Il convient également de condamner Madame [I] [G] [T] et Monsieur [D] [A] au paiement de l’indemnité d’occupation fixée précédemment et ce à compter du 1er mars 2026.
Sur les demandes accessoires
Sur les dépens
Monsieur [D] [A] et Madame [I] [G] [T], qui succombent à l’instance, seront condamnés aux dépens qui comprendront notamment le coût de l’assignation.
Sur l’article 700 du code de procédure civile
Aux termes de l’article 700 du code de procédure civile, dans toutes les instances le juge condamne la partie tenue aux dépens ou qui perd son procès à payer à l’autre partie la somme qu’il détermine au titre des frais exposés et non compris dans les dépens. Le juge tient compte de l’équité ou de la situation économique de la partie condamnée. Il peut, même d’office, pour des raisons tirées des mêmes considérations, dire qu’il n’y a lieu à condamnation.
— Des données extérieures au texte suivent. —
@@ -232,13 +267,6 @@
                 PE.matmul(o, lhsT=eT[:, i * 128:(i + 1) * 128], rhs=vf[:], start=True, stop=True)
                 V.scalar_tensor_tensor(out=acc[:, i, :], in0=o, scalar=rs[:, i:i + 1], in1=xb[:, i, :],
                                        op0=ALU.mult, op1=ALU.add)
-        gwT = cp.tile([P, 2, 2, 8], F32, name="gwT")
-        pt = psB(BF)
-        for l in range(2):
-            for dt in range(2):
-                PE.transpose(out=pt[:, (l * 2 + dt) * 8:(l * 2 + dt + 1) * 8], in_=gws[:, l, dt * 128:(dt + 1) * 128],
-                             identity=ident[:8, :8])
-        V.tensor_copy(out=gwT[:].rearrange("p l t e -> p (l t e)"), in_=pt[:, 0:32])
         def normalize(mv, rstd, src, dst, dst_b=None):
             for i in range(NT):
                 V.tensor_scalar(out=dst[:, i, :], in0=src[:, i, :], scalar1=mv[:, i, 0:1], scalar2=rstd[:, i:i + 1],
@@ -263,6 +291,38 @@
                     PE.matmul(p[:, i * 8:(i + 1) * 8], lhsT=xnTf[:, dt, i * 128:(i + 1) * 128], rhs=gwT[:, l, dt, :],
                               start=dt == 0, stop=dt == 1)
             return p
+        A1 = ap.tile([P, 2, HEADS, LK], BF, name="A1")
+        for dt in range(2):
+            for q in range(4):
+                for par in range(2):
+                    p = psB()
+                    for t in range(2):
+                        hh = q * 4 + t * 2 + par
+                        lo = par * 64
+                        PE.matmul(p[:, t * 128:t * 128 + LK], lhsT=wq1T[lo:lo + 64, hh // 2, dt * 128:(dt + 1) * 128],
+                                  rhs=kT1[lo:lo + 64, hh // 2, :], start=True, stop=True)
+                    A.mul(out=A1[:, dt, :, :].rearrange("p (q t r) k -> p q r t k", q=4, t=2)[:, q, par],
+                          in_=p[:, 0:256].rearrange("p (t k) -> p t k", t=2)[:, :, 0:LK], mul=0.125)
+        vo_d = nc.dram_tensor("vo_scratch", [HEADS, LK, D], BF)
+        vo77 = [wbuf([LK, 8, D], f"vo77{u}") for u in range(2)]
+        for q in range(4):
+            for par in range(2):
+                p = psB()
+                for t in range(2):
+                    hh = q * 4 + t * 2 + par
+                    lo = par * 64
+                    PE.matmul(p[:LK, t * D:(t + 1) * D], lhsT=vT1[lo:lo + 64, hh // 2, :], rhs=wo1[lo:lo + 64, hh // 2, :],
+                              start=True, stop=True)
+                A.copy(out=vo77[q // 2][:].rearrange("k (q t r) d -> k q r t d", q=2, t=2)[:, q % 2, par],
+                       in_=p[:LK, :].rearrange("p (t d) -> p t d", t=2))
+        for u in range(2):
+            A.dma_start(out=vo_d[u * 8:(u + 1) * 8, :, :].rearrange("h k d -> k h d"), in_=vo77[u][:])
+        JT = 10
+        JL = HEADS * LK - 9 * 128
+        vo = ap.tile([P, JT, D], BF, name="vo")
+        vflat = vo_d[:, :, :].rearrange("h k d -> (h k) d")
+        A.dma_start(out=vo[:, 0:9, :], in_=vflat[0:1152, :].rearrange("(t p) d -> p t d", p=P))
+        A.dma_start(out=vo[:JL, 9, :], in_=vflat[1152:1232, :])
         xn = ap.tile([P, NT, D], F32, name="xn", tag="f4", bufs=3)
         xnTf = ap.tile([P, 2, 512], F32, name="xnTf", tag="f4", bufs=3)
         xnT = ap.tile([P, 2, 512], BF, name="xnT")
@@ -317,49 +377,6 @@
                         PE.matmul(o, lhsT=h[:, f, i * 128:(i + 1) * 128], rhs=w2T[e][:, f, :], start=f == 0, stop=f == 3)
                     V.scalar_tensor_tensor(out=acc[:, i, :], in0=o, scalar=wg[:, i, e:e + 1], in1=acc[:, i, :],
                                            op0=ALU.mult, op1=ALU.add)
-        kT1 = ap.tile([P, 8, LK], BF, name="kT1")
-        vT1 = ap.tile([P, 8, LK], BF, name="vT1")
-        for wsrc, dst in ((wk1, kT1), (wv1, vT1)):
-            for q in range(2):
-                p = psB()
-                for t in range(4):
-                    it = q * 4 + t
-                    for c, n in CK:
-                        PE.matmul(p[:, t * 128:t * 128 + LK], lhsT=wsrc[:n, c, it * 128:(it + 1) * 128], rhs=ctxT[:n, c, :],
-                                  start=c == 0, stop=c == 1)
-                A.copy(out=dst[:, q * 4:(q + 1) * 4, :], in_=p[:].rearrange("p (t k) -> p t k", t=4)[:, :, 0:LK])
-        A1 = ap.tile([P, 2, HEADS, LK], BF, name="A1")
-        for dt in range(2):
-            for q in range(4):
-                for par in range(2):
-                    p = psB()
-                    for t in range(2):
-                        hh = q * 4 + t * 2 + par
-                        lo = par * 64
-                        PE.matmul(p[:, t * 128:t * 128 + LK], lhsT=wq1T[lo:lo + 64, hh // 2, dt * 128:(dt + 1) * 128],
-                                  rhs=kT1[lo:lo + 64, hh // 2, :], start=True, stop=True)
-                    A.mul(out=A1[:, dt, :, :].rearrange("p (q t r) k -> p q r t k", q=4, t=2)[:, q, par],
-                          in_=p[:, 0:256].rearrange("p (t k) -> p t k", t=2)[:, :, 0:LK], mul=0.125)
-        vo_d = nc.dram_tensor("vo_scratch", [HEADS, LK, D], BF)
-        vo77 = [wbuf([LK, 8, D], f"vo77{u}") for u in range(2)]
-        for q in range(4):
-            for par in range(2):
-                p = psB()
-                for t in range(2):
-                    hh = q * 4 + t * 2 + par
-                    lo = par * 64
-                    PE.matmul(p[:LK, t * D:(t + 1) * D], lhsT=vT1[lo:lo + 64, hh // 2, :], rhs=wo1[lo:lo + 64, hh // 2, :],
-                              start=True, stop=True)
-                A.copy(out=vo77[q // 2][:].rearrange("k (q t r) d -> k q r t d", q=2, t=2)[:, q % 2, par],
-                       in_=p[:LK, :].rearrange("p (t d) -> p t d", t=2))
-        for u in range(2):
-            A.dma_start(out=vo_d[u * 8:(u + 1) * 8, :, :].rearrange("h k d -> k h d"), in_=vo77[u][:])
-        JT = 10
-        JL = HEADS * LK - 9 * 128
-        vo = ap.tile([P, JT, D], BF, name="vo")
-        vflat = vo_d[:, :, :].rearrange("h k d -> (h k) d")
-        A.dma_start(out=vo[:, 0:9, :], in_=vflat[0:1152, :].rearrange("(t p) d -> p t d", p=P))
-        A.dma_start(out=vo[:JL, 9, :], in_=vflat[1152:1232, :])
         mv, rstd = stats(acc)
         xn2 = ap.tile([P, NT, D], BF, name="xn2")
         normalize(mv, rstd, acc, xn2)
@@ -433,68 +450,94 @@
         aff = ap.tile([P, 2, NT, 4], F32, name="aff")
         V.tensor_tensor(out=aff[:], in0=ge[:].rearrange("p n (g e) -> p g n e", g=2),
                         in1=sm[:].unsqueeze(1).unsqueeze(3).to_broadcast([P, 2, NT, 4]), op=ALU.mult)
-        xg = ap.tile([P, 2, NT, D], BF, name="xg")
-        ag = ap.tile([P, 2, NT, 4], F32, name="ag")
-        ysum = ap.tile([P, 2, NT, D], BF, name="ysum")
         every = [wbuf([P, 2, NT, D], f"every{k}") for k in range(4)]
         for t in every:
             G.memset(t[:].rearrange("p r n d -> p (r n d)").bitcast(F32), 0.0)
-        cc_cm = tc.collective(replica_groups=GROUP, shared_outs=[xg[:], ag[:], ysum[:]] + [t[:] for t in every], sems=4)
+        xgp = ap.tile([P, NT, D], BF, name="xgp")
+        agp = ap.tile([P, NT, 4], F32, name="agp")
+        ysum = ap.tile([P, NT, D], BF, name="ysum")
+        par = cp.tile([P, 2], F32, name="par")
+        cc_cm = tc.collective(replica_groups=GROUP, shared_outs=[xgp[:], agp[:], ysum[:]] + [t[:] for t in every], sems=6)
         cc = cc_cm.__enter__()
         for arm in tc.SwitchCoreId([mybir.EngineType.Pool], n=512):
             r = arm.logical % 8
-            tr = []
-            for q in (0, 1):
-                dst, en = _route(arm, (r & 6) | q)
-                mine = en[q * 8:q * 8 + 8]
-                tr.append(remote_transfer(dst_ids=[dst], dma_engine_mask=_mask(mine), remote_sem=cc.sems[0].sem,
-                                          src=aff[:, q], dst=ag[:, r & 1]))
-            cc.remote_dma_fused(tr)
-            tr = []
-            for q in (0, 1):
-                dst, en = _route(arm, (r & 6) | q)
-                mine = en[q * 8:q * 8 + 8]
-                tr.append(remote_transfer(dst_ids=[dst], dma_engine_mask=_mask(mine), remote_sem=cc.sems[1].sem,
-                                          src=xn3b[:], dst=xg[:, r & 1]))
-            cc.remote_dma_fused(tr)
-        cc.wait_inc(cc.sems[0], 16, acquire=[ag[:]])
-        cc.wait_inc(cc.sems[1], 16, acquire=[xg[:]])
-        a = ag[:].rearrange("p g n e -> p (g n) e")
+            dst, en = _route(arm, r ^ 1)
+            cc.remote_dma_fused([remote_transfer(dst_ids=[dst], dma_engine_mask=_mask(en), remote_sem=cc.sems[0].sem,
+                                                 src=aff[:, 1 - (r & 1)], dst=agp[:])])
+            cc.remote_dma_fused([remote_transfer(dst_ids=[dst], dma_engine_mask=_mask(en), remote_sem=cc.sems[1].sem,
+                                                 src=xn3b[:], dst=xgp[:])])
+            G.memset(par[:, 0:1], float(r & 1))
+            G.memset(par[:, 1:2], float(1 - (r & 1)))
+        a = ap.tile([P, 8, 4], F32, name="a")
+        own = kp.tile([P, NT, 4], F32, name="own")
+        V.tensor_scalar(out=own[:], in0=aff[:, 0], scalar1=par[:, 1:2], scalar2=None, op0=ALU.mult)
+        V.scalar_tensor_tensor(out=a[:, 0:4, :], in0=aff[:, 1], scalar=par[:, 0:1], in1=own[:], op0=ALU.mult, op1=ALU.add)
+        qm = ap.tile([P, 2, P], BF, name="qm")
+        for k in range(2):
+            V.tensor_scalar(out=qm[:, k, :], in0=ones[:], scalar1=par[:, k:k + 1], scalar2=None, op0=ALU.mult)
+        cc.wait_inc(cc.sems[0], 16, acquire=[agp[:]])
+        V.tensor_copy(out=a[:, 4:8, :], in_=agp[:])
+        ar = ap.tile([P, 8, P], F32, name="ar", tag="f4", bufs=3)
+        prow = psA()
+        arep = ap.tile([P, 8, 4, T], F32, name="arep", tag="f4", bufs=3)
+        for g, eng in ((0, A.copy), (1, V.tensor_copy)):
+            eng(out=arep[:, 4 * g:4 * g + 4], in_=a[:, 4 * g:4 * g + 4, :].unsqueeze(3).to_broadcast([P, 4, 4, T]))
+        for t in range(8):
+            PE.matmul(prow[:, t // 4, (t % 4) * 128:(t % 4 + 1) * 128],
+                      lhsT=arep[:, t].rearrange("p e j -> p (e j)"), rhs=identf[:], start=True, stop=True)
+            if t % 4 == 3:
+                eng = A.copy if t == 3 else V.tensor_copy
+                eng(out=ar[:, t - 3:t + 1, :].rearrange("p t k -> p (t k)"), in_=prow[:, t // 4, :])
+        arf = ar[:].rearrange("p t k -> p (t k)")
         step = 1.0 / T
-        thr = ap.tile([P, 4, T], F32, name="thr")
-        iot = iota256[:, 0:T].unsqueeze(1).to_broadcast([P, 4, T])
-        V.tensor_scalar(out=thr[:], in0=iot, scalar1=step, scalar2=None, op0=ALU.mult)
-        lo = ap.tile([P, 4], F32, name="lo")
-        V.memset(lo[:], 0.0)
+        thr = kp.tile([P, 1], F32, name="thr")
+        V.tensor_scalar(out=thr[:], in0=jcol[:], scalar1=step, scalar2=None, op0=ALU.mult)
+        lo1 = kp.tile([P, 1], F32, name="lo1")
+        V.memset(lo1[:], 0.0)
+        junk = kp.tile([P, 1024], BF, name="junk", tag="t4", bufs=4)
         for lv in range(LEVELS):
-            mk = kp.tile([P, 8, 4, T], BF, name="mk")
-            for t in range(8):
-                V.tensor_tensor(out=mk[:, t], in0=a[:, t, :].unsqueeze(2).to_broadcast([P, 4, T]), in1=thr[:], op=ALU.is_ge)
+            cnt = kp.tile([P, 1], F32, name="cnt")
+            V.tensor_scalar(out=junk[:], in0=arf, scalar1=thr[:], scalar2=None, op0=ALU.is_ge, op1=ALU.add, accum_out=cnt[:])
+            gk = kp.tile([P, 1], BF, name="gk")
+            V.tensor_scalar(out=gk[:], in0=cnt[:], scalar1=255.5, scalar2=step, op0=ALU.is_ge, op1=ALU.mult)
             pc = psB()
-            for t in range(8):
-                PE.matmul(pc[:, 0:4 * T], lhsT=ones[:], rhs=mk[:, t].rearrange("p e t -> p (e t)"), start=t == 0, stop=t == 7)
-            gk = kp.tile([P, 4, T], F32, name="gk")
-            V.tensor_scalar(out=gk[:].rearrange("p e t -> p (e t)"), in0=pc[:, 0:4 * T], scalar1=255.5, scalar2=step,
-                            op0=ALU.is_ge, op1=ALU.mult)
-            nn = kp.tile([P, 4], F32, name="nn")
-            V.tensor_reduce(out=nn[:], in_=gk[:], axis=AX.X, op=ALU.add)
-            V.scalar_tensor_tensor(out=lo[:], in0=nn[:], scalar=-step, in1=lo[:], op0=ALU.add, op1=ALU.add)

En l’espèce, condamnés aux dépens, Monsieur [D] [A] et Madame [I] [G] [T] verseront à l’association GROUPE SOS SOLIDARITES une somme qu’il est équitable de fixer à 360 euros sur le fondement de l’article 700 du code de procédure civile.
Sur l’exécution provisoire
Il est rappelé que l’exécution provisoire est de droit.
PAR CES MOTIFS
Le juge des contentieux de la protection, statuant publiquement, par jugement réputé contradictoire et en premier ressort, mis à disposition au greffe de la juridiction ;
DÉCLARE RECEVABLE l’action engagée et tendant à la constatation de l’acquisition de la clause résolutoire insérée dans les conventions du 25 février 2022 et du 6 mars 2025 liant les parties ;
CONSTATE à compter du 26 juillet 2025 l’acquisition de plein droit de la clause résolutoire insérée dans les conventions du 25 février 2022 et du 6 mars 2025 liant les parties et DIT que Madame [I] [G] [T] et Monsieur [D] [A] devront quitter les lieux loués sis [Adresse 5] et les rendre libres de toute occupation en satisfaisant aux obligations des locataires sortants, notamment par la remise des clefs ;
ORDONNE l’expulsion, à défaut de départ volontaire, de Madame [I] [G] [T] et Monsieur [D] [A] ainsi que celle de tous occupants de leur chef et ce au besoin avec le concours de la force publique à l’expiration d’un délai de deux mois suivant la signification d’un commandement de libérer les lieux ;
CONDAMNE Madame [I] [G] [T] et Monsieur [D] [A] à payer à l’association GROUPE SOS SOLIDARITES la somme de 7 095,94 euros correspondant à la dette locative, mois de février 2026 inclus ;
FIXE le montant de l’indemnité d’occupation au montant du loyer et des charges qui auraient été dues en cas de non résiliation du bail soit la somme de 691,97 euros ;
CONDAMNE Madame [I] [G] [T] et Monsieur [D] [A] à payer à l’association GROUPE SOS SOLIDARITES, à compter du 1er mars 2026, l’indemnité mensuelle d’occupation, jusqu’à la date de libération effective des lieux ;
CONDAMNE Madame [I] [G] [T] et Monsieur [D] [A] à payer à l’association GROUPE SOS SOLIDARITES la somme de 360 euros au titre de l’article 700 du Code de procédure civile ;
CONDAMNE Madame [I] [G] [T] et Monsieur [D] [A] aux dépens qui comprendront notamment le coût de l’assignation ;
RAPPELLE que l’exécution provisoire est de droit ;
DÉBOUTE les parties de leurs demandes plus amples ou contraires.
Fait à [Localité 5], le 27 avril 2026.